• Emily Wallis

The Day Sanfilippo Won

This blog was written by Emily Wallis on Sanfilippo News. She has written many blogs about her experience as a Sanfilippo sibling and I would encourage you to read more.

It’s been a while since I’ve had what I consider a “depressive episode.” I had one this week.

Some may argue that feeling low for a few hours shouldn’t qualify as an episode, and I’m not trying to diminish the severity of depression. However, the crippling sadness I felt during those hours seems understated without that word in the description.

I lacked motivation to do anything, go anywhere, or be around anyone for a while. Every bit of stress and each unanswered question about my life were at the forefront of my mind. To me, no one cared that I was sad, so why bother anyone with it?

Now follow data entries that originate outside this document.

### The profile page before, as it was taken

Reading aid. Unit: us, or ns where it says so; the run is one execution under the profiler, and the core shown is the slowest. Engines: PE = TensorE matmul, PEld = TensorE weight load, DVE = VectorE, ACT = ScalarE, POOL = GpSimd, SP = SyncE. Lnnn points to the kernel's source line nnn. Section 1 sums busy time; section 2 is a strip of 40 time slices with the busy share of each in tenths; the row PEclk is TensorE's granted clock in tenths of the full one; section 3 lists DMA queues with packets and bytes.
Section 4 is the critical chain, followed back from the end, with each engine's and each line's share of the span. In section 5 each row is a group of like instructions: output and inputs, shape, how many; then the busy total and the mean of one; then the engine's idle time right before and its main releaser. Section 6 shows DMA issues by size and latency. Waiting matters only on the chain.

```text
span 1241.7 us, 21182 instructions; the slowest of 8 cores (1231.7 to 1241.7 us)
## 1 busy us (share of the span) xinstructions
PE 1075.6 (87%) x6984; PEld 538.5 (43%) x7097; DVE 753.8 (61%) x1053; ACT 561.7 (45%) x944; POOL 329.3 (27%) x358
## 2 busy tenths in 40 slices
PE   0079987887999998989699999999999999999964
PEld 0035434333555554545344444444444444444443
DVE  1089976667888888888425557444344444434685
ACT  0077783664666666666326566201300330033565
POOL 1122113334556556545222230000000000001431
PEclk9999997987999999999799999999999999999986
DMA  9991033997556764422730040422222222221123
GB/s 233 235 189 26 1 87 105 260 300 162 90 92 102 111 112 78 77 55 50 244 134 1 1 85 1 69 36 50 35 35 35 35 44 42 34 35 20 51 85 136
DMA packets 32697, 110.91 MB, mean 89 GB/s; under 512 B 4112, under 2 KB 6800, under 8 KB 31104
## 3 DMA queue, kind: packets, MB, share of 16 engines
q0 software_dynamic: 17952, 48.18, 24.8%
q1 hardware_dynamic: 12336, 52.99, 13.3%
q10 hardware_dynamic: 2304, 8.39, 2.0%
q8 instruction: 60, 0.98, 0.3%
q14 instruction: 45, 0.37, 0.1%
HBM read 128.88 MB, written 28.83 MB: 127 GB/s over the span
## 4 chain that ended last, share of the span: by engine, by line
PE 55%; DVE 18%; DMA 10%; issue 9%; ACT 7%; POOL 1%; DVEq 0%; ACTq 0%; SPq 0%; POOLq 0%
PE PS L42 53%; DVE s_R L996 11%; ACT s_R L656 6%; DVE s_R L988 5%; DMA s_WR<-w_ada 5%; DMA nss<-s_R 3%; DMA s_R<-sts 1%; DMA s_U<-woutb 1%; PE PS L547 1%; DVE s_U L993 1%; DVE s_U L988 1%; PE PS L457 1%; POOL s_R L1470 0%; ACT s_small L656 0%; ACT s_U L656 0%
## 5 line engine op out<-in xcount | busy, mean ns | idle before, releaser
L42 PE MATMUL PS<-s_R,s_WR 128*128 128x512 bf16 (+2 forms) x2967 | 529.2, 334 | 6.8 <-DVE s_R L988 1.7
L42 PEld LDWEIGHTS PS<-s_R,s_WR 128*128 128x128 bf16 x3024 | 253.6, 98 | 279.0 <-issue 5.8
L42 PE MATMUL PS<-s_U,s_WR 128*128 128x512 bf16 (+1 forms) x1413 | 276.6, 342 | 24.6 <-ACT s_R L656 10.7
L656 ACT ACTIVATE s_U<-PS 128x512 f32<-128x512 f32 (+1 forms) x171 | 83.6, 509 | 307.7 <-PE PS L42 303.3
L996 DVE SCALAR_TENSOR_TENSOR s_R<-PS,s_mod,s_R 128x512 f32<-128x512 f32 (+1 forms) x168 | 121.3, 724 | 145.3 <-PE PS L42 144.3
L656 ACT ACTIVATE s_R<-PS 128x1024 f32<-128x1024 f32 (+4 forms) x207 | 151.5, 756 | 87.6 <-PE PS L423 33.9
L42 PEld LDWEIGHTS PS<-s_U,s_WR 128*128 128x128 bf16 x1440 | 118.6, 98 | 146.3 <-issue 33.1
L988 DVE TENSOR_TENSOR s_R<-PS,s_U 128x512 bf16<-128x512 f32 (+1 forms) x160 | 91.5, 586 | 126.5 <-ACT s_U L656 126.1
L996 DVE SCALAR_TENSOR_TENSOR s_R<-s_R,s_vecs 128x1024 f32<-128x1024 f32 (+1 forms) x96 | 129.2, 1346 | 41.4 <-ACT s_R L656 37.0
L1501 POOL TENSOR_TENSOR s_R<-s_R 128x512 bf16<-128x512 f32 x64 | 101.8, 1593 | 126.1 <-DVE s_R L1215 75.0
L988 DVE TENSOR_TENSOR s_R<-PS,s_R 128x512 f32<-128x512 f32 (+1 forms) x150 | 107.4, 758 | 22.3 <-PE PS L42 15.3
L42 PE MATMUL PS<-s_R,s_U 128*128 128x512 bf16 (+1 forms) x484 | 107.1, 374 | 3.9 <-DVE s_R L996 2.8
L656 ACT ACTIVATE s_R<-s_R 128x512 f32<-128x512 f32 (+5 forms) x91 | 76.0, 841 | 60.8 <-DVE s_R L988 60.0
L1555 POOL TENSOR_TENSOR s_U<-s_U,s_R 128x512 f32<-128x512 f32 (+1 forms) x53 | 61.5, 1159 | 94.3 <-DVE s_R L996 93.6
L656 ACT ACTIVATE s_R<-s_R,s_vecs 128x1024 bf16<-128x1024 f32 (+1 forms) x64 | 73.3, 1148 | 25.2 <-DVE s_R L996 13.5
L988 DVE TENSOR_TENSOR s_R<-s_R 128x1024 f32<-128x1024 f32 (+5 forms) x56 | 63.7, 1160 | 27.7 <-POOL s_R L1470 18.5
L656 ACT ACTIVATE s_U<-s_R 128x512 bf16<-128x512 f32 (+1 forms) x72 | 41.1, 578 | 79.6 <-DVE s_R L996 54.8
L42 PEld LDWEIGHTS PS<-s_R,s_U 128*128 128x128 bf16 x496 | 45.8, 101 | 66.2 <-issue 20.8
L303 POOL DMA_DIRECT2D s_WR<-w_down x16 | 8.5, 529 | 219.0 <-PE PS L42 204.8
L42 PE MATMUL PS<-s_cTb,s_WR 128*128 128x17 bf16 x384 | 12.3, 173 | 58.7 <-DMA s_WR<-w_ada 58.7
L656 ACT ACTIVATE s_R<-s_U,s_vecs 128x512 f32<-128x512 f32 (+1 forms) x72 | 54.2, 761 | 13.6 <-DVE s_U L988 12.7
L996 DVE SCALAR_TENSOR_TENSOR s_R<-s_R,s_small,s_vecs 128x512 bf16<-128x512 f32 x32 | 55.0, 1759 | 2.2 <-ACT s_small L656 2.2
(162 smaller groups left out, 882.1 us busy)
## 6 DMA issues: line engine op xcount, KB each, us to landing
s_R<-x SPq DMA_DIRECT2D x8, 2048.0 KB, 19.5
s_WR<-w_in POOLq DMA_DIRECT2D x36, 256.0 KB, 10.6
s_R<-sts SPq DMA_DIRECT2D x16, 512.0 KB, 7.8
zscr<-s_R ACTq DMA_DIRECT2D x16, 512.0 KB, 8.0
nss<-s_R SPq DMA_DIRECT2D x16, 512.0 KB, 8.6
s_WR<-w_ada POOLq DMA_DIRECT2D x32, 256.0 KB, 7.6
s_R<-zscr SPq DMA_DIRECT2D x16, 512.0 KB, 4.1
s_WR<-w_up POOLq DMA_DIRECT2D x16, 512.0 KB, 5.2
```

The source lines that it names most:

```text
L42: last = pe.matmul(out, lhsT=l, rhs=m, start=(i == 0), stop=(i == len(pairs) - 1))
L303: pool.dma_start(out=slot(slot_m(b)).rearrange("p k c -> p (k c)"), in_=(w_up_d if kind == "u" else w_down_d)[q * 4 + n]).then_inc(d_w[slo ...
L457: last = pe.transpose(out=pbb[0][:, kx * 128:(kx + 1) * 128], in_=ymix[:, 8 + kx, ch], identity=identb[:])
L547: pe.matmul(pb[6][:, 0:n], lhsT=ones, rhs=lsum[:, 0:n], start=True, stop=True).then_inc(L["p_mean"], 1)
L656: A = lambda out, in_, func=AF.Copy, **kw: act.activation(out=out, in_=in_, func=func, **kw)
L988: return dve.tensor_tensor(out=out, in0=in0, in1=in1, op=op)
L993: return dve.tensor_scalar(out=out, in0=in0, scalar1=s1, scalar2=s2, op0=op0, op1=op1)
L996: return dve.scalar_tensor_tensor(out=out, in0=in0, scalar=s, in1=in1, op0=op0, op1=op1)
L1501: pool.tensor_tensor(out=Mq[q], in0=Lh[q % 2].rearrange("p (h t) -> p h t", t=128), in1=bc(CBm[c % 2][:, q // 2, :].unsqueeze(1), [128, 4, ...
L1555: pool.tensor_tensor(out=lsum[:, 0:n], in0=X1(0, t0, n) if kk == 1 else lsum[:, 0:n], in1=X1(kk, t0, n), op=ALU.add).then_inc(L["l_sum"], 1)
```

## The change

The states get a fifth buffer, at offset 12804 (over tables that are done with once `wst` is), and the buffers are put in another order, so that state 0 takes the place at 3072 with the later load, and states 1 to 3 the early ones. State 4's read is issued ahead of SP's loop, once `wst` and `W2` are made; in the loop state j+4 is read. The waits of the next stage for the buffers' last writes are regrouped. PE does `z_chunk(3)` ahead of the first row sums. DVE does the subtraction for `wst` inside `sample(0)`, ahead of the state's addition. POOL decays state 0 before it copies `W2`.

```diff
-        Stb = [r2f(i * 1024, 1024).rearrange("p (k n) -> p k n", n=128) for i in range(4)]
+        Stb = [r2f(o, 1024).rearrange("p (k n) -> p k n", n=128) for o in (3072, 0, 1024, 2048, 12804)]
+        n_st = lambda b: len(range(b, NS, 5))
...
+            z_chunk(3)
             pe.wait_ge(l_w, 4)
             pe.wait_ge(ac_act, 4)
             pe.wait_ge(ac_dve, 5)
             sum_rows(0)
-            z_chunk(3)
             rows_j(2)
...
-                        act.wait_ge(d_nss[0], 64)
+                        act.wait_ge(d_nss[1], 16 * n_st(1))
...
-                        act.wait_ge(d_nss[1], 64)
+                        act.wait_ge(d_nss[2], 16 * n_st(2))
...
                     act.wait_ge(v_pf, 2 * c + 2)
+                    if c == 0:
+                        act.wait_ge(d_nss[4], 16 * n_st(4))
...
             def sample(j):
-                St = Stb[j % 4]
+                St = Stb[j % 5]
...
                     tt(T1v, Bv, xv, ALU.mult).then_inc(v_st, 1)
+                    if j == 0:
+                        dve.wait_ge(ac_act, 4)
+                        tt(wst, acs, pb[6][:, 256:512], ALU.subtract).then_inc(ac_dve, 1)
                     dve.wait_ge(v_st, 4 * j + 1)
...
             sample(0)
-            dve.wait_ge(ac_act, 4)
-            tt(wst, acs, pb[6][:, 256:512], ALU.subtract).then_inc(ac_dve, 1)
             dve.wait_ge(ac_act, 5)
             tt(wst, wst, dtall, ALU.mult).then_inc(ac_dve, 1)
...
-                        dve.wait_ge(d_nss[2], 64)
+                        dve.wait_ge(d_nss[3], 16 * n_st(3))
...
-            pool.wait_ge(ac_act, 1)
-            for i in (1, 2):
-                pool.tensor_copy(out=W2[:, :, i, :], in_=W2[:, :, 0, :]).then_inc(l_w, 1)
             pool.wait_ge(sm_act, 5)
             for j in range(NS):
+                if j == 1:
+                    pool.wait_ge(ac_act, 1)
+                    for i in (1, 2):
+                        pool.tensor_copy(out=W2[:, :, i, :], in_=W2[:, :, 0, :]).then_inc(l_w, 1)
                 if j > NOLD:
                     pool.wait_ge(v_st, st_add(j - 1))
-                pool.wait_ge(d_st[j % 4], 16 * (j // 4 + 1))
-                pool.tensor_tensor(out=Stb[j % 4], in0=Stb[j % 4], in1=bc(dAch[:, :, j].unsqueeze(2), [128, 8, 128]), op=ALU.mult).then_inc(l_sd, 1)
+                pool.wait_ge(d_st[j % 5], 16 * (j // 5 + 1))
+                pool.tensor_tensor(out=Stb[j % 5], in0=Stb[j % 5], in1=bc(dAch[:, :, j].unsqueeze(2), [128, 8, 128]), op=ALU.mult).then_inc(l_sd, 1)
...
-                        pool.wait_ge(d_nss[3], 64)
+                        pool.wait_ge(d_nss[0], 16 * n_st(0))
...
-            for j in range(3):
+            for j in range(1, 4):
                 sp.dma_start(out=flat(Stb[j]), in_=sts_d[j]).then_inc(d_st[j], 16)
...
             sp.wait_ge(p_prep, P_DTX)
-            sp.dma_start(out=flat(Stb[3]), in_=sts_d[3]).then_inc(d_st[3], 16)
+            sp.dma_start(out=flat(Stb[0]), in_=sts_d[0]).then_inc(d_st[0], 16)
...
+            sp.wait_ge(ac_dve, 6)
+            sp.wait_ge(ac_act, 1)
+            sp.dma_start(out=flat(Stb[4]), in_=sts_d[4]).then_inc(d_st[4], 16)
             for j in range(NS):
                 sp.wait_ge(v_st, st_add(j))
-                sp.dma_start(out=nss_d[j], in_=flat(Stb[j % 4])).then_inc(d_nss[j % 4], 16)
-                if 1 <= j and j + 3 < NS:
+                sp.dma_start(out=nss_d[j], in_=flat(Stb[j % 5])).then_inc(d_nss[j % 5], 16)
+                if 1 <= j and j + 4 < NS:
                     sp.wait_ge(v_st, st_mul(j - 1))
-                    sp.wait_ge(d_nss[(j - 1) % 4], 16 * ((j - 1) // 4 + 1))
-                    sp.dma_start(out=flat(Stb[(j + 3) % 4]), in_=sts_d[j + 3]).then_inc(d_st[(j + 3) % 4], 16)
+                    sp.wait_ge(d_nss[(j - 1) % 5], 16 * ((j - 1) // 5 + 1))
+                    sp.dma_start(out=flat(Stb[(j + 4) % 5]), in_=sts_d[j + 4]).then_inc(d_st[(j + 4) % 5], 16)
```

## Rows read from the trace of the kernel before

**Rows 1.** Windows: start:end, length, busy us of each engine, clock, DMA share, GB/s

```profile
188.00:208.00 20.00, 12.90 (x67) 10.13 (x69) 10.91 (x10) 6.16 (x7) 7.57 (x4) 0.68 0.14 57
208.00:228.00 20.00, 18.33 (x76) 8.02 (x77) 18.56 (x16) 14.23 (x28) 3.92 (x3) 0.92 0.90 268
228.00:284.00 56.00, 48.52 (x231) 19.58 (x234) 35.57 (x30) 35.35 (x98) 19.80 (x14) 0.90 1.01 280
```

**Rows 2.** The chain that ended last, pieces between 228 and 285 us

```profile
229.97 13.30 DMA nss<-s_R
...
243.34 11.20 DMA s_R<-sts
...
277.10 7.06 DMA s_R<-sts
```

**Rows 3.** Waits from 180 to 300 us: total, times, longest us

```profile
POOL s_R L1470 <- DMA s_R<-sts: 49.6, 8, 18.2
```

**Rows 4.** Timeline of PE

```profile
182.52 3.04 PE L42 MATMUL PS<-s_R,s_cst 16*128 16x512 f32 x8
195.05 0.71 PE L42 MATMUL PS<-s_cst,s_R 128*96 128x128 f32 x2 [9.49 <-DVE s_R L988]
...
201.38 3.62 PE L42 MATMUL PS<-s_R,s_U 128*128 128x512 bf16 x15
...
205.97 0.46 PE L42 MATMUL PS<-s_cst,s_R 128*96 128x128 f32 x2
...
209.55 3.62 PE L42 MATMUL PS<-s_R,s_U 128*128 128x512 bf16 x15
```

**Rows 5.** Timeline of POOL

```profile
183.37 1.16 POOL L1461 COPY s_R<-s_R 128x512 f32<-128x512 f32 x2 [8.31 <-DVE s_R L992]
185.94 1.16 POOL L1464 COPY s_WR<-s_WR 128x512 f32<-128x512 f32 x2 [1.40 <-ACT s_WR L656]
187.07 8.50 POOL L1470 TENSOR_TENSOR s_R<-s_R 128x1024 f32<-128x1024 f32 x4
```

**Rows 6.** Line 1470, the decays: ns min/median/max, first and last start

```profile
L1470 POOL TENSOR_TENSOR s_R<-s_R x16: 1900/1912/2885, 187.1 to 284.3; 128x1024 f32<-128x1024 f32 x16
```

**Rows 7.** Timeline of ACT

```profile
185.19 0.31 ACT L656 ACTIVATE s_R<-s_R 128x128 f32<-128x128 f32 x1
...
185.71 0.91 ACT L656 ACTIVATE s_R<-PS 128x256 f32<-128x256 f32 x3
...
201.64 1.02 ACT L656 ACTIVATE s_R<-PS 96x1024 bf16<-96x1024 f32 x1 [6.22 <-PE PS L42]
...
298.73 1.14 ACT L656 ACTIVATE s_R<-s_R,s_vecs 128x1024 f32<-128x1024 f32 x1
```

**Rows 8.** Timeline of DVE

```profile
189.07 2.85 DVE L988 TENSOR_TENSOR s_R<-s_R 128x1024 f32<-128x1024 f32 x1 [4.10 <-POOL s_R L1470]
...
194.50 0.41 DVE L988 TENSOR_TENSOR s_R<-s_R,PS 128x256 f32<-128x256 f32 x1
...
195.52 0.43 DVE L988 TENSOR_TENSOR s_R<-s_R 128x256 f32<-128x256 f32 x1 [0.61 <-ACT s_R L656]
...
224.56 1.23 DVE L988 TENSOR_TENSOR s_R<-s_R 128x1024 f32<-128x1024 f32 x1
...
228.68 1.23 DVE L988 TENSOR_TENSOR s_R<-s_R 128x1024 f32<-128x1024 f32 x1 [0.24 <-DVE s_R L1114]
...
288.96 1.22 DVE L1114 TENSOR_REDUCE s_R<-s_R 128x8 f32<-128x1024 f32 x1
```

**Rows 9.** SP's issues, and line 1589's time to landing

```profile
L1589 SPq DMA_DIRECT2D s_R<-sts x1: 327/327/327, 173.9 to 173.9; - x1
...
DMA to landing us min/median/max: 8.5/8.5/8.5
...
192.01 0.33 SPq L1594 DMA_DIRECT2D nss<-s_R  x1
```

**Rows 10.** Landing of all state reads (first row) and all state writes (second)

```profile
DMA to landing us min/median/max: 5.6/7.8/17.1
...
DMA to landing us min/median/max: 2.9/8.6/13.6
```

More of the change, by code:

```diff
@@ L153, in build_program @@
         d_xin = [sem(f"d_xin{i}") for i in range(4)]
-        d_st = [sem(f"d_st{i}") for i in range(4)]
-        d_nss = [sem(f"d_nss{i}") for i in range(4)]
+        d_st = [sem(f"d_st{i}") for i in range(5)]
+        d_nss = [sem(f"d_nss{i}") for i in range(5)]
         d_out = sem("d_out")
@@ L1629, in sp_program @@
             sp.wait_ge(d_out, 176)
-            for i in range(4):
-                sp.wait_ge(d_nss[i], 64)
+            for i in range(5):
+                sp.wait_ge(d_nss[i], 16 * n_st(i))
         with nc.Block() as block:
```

When a wave of sadness hits like that, it holds me captive. On those days, it takes next to nothing to lure me in. This week, it was prompted by an argument with my parents. While that argument was insignificant and lasted only a short time, a horrible emotional state enveloped me and held me down for several hours.

I sobbed while sitting in my car because it was silent there. There was no music, talking, or thoughts of leaving the car. It seemed as if every negative feeling I’d ever felt came to the surface, and it brought tears and glued me to my seat. The longer it went on, the deeper into a hole I sank.

It’s almost as if these episodes distort my reality. It felt as though every tiny problem in my life was a massive obstacle that prevented me from thinking about anything else. It seemed as if every person in my life had turned their backs on me. If you’ve read my previous columns about family and friends, you’ll know that nothing could be further from the truth.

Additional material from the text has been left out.